New Weapon of Choice? Foreign Tax Authority Armed with Letters Rogatory Goes After U.S. Tax Fraud Scheme

Reprint from the International Enforcement Law Reporter (Aug. 2020).

By Mitchell Beebe (Staff Editor) and Bruce Zagaris (Attorney)

 

In the past it has been notoriously difficult for foreign tax authorities to go directly after U.S. persons who are or were involved in fraudulent tax schemes. These lawsuits often fail on jurisdictional grounds as the people involved and the evidence needed to substantiate a claim are sheltered behind offshore intermediaries.

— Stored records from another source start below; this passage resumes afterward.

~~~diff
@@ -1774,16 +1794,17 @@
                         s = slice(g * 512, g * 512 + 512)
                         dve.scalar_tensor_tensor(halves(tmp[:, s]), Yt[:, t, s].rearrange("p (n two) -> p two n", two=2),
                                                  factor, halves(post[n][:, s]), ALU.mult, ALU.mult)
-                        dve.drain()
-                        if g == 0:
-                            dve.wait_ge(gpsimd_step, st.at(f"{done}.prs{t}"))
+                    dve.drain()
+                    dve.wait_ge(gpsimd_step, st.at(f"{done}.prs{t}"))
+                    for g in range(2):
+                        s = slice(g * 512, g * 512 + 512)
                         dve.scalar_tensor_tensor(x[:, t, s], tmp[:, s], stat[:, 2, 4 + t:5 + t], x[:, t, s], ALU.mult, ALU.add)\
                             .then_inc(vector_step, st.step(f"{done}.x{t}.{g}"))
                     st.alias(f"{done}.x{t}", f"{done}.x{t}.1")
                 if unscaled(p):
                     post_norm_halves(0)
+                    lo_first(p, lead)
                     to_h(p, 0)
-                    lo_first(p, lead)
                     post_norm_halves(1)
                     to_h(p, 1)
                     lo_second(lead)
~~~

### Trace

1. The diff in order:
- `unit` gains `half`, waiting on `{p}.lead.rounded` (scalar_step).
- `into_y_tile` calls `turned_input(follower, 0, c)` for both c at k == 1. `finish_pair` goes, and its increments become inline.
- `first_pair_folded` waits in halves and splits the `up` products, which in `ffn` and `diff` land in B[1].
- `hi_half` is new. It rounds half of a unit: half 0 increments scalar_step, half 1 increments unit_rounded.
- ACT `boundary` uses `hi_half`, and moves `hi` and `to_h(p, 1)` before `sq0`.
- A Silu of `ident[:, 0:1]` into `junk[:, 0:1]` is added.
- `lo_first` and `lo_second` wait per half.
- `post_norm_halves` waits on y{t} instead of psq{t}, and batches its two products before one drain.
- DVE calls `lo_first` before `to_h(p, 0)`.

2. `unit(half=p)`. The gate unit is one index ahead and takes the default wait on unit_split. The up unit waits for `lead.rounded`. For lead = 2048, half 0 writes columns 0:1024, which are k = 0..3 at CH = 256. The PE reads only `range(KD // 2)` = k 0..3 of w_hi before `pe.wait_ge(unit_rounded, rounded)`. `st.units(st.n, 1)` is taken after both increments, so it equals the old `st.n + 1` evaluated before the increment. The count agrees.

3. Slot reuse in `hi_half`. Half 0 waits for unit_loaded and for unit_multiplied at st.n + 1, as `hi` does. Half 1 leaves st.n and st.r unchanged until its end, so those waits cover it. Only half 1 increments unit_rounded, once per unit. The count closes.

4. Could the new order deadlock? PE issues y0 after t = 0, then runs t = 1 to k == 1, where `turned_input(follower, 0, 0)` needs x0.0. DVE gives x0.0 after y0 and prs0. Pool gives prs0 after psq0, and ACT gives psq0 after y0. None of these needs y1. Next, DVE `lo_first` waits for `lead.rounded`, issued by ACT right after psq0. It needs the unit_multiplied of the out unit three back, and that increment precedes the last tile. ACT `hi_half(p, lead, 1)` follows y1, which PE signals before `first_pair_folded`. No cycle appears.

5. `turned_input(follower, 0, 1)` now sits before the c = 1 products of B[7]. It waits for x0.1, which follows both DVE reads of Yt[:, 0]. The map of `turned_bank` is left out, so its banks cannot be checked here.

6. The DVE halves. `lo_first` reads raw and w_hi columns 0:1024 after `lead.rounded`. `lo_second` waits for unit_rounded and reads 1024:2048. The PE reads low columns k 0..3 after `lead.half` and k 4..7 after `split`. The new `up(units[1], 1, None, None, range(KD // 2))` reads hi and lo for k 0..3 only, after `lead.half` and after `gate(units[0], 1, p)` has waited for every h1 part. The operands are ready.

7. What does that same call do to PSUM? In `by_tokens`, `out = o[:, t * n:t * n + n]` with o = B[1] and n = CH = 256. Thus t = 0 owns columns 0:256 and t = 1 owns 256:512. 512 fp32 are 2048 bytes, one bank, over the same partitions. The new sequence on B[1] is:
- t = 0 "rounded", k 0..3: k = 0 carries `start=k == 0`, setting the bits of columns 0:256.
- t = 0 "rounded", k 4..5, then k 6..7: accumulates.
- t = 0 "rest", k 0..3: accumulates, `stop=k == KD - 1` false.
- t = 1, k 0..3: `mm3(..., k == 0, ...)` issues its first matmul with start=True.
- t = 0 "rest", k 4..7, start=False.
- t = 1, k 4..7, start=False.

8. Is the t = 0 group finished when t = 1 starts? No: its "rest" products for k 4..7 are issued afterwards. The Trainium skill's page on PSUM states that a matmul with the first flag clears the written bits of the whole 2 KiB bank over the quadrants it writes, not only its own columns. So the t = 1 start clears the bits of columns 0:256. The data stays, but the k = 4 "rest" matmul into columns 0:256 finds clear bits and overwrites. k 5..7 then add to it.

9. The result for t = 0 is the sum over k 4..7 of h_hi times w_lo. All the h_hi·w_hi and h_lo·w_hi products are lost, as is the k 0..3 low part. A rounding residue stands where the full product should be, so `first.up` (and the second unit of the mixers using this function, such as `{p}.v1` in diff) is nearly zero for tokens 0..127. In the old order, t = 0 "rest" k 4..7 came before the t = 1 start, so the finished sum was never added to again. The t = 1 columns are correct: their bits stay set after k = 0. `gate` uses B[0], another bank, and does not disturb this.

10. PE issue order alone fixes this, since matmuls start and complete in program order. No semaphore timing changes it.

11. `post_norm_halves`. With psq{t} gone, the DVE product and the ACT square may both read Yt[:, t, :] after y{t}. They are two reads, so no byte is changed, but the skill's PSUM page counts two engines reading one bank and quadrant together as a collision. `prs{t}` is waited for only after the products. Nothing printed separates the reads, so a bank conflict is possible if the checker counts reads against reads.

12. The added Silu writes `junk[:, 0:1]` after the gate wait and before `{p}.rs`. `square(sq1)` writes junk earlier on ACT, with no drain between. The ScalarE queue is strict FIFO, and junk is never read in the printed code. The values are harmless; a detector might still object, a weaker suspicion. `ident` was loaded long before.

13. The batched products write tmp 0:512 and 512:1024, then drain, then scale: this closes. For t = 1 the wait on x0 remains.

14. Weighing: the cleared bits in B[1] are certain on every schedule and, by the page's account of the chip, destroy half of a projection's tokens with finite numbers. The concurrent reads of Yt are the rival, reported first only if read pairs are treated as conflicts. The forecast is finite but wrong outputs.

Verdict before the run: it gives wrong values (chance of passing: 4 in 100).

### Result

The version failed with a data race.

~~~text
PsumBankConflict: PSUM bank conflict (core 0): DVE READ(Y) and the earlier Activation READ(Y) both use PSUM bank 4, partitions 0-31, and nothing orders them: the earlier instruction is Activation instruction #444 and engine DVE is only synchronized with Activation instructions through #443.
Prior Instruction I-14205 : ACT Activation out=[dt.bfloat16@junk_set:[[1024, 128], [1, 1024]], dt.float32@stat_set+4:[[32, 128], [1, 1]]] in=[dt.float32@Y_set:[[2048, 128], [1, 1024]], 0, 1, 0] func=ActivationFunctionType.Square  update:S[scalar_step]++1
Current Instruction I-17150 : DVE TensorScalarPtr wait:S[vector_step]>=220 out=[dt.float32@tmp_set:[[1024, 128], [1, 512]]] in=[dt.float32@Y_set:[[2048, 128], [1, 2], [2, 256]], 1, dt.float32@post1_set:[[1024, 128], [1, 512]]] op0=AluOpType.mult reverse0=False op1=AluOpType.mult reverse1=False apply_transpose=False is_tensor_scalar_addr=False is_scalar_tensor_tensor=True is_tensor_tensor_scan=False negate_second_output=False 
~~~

In a major ongoing lawsuit, this veil may now be lifted as a federal judge in New York has agreed to issue letters rogatory seeking evidence and testimony from offshore entities allegedly involved in the scheme.

Customs and Tax Administration of Denmark Litigation

Between 2012 and 2015, Denmark’s tax authority (“SKAT”) was the victim of a “Cum-Ex” tax fraud scheme thought to be controlled by British businessman Sanjay Shah.[1] Danish law requires public companies listed on the OMX Copenhagen 20 Index to withhold 27% tax on dividends paid out to shareholders. Under Art. 23 of the U.S. Tax Convention with Denmark, this tax is reimbursable to some non-Danish shareholders to avoid double taxation concerns.[2] Taking advantage of this, the conspirators allegedly purchased fictitious shares from themselves in a series of circular transactions facilitated by offshore intermediaries.[3] These fraudulent transactions generated trading records in Danish stocks which were then used to collect reimbursement on the dividends withholding tax.[4]

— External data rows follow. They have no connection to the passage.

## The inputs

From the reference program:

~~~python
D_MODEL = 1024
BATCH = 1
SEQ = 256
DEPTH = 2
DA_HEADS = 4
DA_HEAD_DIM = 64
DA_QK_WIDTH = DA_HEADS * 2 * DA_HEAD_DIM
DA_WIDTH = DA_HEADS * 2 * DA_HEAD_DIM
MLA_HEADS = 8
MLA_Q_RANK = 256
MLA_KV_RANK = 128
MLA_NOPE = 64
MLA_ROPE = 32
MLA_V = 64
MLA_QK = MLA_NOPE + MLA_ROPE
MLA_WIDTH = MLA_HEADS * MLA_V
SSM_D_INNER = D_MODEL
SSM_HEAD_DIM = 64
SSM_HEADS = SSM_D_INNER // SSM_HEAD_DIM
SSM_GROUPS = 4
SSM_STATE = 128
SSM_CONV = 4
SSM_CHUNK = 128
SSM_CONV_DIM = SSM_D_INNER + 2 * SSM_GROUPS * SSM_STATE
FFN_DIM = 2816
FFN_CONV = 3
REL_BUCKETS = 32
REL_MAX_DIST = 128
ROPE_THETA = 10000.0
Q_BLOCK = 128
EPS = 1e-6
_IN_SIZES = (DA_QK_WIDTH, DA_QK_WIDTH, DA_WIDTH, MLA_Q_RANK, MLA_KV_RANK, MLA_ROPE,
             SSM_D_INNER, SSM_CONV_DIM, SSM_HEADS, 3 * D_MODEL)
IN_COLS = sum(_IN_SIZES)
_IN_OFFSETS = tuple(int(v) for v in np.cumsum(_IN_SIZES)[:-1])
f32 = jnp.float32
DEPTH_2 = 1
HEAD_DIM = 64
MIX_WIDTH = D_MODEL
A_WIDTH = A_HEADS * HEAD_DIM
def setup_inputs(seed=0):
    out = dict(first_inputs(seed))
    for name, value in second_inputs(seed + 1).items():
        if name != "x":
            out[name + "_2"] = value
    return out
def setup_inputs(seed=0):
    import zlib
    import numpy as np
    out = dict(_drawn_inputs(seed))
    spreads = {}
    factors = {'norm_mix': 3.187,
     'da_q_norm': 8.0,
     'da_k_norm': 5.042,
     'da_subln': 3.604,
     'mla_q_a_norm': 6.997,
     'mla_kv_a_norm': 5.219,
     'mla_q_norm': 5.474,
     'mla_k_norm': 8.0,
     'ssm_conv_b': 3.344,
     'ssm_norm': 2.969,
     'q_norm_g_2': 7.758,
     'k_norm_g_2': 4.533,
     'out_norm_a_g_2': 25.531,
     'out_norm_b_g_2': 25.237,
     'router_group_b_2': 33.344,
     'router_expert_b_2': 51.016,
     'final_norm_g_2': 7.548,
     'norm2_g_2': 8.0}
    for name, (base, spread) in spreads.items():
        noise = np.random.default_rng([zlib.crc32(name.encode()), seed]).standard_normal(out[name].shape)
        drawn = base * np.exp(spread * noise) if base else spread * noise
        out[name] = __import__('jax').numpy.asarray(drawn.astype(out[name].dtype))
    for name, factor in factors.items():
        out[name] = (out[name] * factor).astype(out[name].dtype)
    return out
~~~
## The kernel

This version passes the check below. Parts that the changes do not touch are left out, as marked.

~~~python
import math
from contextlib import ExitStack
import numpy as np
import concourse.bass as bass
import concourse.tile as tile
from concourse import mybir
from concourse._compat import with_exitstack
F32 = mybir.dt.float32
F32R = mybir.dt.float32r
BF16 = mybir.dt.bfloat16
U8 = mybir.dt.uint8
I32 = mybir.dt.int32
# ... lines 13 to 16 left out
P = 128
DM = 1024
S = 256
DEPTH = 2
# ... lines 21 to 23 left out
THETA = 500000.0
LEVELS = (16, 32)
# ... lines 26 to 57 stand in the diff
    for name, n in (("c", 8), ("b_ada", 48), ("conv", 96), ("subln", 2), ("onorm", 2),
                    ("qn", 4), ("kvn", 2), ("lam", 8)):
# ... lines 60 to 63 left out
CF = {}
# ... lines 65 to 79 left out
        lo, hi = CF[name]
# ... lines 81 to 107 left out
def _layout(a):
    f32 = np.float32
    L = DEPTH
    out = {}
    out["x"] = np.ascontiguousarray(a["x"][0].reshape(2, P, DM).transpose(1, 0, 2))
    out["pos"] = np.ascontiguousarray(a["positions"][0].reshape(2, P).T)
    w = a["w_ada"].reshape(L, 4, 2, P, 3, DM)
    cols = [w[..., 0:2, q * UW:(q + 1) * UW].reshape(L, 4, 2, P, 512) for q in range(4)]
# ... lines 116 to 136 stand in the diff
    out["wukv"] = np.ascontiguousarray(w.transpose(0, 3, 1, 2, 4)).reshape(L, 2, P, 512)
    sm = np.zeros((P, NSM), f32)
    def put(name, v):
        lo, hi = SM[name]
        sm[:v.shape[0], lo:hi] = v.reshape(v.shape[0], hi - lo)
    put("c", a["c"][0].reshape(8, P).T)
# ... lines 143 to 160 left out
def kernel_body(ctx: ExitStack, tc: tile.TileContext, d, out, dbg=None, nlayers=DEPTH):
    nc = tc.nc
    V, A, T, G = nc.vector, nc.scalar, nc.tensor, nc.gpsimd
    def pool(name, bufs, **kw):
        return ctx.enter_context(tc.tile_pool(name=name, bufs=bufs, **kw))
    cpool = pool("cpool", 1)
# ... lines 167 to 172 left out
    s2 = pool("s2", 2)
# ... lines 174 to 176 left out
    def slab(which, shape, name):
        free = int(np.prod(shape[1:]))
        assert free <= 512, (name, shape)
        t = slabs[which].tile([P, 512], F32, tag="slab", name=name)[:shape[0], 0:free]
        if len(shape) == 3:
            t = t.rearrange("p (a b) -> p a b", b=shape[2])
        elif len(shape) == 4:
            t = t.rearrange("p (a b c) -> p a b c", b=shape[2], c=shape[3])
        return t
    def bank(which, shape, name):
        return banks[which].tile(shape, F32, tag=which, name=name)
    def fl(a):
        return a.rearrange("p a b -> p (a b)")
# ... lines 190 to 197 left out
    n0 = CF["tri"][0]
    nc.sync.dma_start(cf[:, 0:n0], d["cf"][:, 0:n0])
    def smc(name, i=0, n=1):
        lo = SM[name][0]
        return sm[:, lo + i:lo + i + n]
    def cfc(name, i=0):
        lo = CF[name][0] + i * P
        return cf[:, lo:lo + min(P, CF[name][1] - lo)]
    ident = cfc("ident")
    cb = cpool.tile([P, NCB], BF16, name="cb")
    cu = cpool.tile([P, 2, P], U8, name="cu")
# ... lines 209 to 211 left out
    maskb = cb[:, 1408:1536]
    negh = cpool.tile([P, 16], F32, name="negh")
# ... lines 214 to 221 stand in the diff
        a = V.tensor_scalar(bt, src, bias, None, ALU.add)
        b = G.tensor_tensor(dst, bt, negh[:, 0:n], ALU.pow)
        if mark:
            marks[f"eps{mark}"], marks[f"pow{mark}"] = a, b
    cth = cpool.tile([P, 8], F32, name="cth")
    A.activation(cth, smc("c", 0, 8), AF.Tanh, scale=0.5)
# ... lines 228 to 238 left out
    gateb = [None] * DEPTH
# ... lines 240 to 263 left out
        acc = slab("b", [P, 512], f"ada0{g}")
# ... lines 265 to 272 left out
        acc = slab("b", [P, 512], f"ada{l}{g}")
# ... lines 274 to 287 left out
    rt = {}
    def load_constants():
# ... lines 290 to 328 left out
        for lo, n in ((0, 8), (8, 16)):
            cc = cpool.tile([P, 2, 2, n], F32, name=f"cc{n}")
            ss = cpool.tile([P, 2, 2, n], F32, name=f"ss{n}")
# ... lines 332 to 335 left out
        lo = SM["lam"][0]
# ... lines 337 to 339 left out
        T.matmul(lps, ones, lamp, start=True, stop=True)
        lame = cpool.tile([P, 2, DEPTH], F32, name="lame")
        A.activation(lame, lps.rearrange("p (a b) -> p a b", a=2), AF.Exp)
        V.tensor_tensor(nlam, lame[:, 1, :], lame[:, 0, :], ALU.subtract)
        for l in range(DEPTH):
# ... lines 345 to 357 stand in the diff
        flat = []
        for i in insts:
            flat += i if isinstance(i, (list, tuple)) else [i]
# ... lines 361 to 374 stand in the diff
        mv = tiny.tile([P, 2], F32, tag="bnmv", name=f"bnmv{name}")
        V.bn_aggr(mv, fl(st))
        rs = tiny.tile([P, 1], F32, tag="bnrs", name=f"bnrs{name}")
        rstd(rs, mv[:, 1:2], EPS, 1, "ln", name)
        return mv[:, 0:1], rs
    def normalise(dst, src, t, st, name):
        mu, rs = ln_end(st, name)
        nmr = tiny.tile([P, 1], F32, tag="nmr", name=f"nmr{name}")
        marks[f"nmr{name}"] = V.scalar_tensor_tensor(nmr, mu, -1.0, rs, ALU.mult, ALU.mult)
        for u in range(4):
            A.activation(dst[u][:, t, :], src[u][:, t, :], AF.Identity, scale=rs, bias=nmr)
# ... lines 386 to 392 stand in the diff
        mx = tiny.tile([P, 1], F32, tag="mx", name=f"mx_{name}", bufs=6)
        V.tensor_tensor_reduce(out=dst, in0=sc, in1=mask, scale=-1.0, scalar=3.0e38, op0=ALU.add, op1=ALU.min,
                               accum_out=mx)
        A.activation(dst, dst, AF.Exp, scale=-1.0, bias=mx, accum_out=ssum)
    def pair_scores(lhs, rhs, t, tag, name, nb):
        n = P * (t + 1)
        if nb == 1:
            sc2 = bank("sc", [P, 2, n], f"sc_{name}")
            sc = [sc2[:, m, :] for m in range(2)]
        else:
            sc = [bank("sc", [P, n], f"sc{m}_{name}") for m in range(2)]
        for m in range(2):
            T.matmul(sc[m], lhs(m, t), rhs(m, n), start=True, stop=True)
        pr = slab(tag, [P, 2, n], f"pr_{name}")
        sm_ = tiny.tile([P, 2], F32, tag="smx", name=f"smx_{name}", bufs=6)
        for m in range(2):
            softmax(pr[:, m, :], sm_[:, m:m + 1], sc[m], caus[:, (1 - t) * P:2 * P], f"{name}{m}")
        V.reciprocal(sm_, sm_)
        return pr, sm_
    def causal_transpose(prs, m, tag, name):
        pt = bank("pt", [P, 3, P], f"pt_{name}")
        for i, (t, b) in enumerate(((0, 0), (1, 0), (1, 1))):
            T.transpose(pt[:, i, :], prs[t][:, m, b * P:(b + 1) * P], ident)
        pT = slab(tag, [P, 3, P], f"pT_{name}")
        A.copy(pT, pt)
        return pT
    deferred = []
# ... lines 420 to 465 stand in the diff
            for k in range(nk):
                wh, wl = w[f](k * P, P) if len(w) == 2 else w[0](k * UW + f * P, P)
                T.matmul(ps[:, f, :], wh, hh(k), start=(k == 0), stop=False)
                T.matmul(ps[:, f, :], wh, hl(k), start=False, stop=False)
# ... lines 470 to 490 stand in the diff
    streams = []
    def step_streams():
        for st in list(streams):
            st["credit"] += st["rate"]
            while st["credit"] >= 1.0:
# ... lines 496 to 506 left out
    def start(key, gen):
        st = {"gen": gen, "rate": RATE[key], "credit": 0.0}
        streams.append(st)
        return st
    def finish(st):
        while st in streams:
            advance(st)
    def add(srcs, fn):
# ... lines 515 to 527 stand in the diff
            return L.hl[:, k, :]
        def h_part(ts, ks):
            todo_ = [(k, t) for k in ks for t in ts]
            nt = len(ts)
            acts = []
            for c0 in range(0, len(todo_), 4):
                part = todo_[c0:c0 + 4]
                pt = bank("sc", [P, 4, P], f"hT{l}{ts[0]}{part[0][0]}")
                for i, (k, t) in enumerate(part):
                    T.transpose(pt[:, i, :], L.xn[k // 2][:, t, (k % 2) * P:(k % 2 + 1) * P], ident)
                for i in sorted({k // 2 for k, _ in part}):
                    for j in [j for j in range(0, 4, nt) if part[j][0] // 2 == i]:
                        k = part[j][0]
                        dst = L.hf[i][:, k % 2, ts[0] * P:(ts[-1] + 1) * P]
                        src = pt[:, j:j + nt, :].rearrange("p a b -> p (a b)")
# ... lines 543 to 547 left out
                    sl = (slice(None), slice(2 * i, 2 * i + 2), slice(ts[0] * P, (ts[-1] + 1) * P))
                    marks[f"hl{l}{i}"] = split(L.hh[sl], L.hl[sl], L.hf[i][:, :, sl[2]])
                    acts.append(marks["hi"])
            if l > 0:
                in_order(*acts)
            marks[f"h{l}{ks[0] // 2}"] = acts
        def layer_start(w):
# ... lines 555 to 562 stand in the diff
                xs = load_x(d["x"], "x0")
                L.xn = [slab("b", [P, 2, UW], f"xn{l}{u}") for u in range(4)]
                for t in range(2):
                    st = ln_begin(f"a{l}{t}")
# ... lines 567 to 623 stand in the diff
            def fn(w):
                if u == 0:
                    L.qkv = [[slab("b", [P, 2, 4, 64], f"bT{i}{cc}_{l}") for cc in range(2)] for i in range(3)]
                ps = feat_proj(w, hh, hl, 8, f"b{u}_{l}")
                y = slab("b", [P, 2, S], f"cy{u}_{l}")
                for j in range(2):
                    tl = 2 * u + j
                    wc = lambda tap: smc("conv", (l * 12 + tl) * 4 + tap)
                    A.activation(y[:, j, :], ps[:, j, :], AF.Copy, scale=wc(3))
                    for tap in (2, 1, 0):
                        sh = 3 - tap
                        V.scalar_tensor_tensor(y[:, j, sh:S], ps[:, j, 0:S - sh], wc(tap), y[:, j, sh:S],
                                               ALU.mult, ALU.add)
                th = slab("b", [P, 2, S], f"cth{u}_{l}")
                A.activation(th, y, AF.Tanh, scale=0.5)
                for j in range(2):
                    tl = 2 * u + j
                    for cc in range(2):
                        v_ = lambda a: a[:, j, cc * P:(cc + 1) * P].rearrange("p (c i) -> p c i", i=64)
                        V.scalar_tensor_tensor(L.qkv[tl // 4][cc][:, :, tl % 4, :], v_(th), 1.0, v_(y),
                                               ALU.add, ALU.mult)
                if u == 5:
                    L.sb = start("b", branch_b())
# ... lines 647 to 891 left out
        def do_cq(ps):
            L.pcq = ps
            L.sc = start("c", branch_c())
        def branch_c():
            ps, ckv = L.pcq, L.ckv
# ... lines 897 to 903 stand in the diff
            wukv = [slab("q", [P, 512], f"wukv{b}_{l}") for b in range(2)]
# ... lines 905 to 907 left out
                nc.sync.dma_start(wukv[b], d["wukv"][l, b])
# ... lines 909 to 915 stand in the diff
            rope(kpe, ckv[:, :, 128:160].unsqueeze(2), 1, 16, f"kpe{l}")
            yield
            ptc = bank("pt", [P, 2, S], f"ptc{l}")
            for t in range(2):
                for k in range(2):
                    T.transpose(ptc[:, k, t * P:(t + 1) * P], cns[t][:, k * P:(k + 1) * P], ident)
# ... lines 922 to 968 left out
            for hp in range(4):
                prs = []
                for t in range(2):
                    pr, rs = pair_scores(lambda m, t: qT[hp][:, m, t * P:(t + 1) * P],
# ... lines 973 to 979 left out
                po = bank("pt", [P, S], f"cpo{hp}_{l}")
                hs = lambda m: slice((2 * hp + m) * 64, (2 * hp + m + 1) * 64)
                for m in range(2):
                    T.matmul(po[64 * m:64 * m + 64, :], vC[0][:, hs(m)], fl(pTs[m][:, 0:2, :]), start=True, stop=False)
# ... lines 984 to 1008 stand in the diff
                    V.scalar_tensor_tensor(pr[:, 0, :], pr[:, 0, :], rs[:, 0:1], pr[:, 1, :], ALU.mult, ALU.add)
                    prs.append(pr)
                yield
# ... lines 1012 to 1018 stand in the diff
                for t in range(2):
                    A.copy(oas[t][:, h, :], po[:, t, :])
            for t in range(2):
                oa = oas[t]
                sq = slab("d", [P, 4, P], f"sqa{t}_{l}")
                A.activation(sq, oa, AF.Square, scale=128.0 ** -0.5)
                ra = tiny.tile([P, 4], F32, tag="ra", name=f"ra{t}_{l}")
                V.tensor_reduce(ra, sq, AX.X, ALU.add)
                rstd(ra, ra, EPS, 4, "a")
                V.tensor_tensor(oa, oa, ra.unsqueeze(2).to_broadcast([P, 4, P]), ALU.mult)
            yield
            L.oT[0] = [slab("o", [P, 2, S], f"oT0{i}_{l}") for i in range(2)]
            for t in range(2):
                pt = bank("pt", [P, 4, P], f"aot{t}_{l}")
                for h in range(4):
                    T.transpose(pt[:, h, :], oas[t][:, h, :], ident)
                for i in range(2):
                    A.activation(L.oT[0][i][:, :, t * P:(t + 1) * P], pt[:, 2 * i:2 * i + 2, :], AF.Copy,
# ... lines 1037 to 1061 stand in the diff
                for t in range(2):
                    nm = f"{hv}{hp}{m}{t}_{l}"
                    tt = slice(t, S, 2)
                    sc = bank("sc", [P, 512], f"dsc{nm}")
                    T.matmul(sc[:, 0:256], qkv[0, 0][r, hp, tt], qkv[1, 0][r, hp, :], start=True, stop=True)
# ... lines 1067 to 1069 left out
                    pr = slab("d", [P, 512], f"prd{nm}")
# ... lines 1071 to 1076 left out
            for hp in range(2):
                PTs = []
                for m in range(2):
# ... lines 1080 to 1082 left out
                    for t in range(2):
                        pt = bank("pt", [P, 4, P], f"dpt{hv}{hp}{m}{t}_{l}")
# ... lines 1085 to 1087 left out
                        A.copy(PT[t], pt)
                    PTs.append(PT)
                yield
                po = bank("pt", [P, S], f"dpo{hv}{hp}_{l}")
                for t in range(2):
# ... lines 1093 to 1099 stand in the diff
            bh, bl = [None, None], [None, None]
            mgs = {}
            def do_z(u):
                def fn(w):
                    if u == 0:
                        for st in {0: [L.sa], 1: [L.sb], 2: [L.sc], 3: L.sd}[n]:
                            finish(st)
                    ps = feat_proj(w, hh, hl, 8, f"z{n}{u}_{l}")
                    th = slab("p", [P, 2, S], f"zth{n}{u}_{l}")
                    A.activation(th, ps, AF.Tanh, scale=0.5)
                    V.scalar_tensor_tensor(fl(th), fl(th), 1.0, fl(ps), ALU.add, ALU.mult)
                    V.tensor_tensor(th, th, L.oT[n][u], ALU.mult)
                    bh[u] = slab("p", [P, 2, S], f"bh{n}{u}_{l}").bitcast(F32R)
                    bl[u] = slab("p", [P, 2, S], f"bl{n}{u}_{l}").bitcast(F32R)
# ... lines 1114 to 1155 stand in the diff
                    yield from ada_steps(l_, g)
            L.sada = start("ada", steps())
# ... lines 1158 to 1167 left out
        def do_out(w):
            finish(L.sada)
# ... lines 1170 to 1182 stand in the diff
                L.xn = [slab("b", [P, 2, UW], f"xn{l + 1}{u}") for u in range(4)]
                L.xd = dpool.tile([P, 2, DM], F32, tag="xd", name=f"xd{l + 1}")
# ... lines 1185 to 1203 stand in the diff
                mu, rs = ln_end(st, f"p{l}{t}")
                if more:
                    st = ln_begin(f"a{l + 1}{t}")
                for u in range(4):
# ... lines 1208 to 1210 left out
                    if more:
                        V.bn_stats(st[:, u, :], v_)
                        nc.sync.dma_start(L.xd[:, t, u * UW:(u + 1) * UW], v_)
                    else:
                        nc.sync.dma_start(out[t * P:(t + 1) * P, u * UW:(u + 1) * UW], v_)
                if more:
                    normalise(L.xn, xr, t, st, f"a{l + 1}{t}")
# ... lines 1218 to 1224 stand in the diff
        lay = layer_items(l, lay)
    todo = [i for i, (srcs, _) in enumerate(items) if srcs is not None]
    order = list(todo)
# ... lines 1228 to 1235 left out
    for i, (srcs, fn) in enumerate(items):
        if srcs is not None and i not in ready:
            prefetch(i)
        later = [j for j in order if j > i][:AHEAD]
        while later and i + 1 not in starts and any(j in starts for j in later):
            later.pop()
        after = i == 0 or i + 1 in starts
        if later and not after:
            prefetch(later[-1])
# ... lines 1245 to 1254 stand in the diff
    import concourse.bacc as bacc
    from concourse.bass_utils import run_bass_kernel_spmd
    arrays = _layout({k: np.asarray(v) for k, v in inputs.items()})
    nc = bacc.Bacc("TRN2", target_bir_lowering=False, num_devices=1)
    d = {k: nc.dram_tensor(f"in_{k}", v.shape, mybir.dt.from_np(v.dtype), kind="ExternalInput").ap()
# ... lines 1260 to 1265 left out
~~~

SKAT is now suing to recover $2.1 billion from dozens of U.S. pension plans that profited off of the scheme. The original 184 complaints filed across eleven federal districts have been consolidated in the Southern District of New York, where Judge Lewis Kaplan provided a major boost to the SKAT litigation efforts. In a pair of motions filed in April, counsel for SKAT asked the court to issue letters rogatory to courts in the British Virgin Islands and Cayman Islands. The discovery seeks “registers of shareholders; register of directors; customer due diligence records…; beneficial ownership records” and various other records involving the disputed transactions.[5] On June 30, Judge Kaplan granted both motions without altering the scope of discovery requested.[6]

Operation of the Letters Rogatory

Letters rogatory are the standard means by which a court in one country can formally request that a court in another country lend its judicial assistance in obtaining evidence or performing some other judicial act.[7] Both the British Virgin Islands (“BVI”) and the Cayman Islands are parties to the Hague Convention on the Taking of Evidence Abroad in Civil or Commercial Matters, and it is pursuant to this convention that letters rogatory are processed in these jurisdictions.[8] Now that the court in the U.S. has agreed to issue the letters rogatory, the request will next pass through the courts abroad in these territories. Provided they are satisfied the evidence sought adequately relates to the ongoing civil proceedings in the SKAT litigation, they will enforce collection of the information sought.[9]

Although these proceedings can take months to carry out, successful evidence collection pursuant to the letters rogatory will be critical if SKAT is to succeed in its litigation in the U.S. The intermediaries that will be compelled to provide evidence participated in every aspect of the scheme, from conducting the fraudulent stock transactions to acting as conduits distributing the money obtained from SKAT in a way that obfuscated the true beneficiaries of the scheme.[10] The records and witness testimony sought cannot otherwise be compelled by a U.S. court, and this evidence is necessary to expose the extent to which the accused pension companies were involved in the scheme.

Significance

Governments around the world will be closely following the ongoing SKAT litigation. It is one of the few cases where a U.S. court has not only granted jurisdiction to foreign authorities to pursue recovery against U.S. persons for tax matters, but also agreed to issue letters rogatory in furtherance of the litigation.[11] This could lead to a surge in similar lawsuits where the chances of success were deemed low after the rulings in RJR Nabisco, Inc. v. European Cmty. and its progeny dealt a major blow to foreign governments suing under RICO to recover tax revenue or  stolen assets.[12]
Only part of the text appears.